Thompson never responded to me on the matter and never contacted the defense on the matter. When Dean filed her December 1996 motion to dismiss Count One, she noted (at 16 n.14) that the interview had never been produced. In the Government's Opposition to Defendant Dean's Motion for a New Trial at 14 n.4 (Jan. 15, 1997), the Independent Counsel said it could not tell whether the interview report had originally been produced. It also stated that any exculpatory information in it had been provided in the August 20, 1993 letter. Apart from the arrogance of this statement, one can safely assume the Independent Counsel attorneys making it did so without the least consideration of whether it was true or not.[i] At any rate, the Independent Counsel still failed to produce the interview report and ultimately never did.

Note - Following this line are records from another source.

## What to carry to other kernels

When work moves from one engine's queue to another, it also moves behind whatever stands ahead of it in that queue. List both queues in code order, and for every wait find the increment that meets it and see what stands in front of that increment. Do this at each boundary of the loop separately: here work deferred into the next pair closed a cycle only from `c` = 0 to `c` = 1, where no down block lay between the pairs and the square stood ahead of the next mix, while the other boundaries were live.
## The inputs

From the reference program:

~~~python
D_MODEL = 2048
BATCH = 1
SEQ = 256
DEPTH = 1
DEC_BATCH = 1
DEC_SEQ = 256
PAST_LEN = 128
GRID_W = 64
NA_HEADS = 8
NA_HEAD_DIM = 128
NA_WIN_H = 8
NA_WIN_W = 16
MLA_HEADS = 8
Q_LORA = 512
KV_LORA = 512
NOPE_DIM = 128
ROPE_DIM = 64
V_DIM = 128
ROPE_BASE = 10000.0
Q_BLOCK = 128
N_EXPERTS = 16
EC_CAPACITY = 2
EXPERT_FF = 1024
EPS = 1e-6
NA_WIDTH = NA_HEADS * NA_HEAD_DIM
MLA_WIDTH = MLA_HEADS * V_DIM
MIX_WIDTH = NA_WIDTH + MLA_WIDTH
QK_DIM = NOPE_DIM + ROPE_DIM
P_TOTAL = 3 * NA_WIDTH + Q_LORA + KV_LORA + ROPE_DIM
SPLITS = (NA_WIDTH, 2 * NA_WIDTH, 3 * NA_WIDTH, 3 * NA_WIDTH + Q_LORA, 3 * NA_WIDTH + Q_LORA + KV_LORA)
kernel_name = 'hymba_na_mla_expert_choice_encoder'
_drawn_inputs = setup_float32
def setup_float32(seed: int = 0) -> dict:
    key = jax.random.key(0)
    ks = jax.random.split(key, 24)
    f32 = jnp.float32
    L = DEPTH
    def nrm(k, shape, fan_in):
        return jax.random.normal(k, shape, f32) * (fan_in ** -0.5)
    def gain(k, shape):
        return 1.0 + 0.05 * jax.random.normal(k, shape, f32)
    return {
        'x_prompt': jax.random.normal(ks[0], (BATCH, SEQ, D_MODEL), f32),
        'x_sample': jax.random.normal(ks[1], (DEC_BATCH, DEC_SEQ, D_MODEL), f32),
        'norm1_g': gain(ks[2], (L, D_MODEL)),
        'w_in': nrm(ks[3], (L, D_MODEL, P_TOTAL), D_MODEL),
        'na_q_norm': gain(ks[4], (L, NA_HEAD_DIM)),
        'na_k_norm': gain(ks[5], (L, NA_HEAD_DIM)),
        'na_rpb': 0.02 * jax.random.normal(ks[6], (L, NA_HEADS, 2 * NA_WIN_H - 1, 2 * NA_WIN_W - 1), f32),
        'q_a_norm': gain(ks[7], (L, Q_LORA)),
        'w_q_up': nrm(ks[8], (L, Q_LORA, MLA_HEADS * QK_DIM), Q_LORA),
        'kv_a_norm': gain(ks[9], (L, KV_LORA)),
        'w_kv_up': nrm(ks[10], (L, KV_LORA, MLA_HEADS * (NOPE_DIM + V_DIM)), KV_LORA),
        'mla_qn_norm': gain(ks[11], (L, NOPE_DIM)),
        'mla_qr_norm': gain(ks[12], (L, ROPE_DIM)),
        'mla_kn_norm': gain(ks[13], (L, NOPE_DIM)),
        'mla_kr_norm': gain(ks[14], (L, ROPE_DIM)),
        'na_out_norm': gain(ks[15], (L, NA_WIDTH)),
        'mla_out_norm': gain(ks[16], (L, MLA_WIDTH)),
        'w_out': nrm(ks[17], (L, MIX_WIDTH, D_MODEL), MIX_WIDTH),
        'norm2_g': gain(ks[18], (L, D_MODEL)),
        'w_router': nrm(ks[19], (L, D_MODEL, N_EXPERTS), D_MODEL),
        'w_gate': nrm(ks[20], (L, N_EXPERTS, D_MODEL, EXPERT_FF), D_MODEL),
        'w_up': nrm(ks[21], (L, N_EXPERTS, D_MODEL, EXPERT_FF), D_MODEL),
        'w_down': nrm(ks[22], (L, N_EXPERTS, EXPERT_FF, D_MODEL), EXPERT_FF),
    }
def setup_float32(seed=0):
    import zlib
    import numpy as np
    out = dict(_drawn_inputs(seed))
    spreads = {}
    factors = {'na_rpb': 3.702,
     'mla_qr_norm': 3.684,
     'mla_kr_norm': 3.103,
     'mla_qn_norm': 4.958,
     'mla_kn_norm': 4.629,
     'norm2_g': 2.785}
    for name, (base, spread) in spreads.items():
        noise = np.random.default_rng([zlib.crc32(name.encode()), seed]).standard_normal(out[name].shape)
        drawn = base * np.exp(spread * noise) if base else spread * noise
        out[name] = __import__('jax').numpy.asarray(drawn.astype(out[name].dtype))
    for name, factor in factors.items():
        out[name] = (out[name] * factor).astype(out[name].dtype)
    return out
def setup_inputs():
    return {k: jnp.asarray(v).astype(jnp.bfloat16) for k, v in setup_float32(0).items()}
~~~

One might note that, assuming that Independent Counsel attorneys simply failed to make this item available to the defense at all because it contained exculpatory materials, this conduct on the part of Independent Counsel attorneys differs from the many instances where those attorneys failed to identify exculpatory statements, failed to segregate exculpatory documents, and even hid exculpatory documents (see Section B.7a), but at least did make the relevant materials available to defense. Yet the fact that this is the only instance that has been discovered where an interview report was never produced at all hardly suggests that such failure to produce did not occur. Rather it merely indicates that there may be many instances where documentary materials that were exculpatory of the defendant were never produced but where Independent Counsel attorneys left no tell-tale sign of the existence of such materials such as occurred in the August 29, 1993 letter.
The same may be said regarding to the allegation of the former document manager discussed in Section B.9 that Independent Counsel Arlin M. Adams and Deputy Independent Counsel Bruce C. Swartz altered or destroyed interview reports that did not advance the government’s case. The only identified instance where information surfaced providing strong reason to believe that an interview report was altered involved the Aristides Martinez interview discussed in Section B.9a. But as with the unusual circumstances that revealed that the March 22, 1993 Barksdale interview was never produced to the defense, as a rule only unusual circumstances will reveal that a document had been altered. See the March 10, 2011 Truth in Justice item styled “Bruce C. Swartz, Roman Polanski, and the Hiding of Exculpatory Material” regarding the failure to produce an interview report discussing the Sankin Harvard Business School application that, as discussed in Section B.7a, was initially not disclosed at all and then hidden.
With regard to the altering of interview reports, some might be reluctant to believe that the Independent Counsel and Deputy Independent Counsel would do these things themselves. But it is precisely because the alteration of interview reports is something that even the most unprincipled attorneys are reluctant to do that there exist strong reasons for the persons in charge of the prosecution to do such things themselves.
[i] The quoted part of the interview states that when Barksdale checked with Secretary Pierce regarding whether what Dean had told him in fact reflected the Secretary’s wishes, “in many situations the Secretary would say yes.” As presented, the statement suggests that in some situations the Secretary said no. In any case, obviously Barksdale was asked whether there occurred any situations where the Secretary said no and, if there had been, such fact would have been used at trial. Thus, one must assume that in some manner or another Barksdale affirmed that the Secretary had said yes on every occasion. This exculpatory information that should have been produced.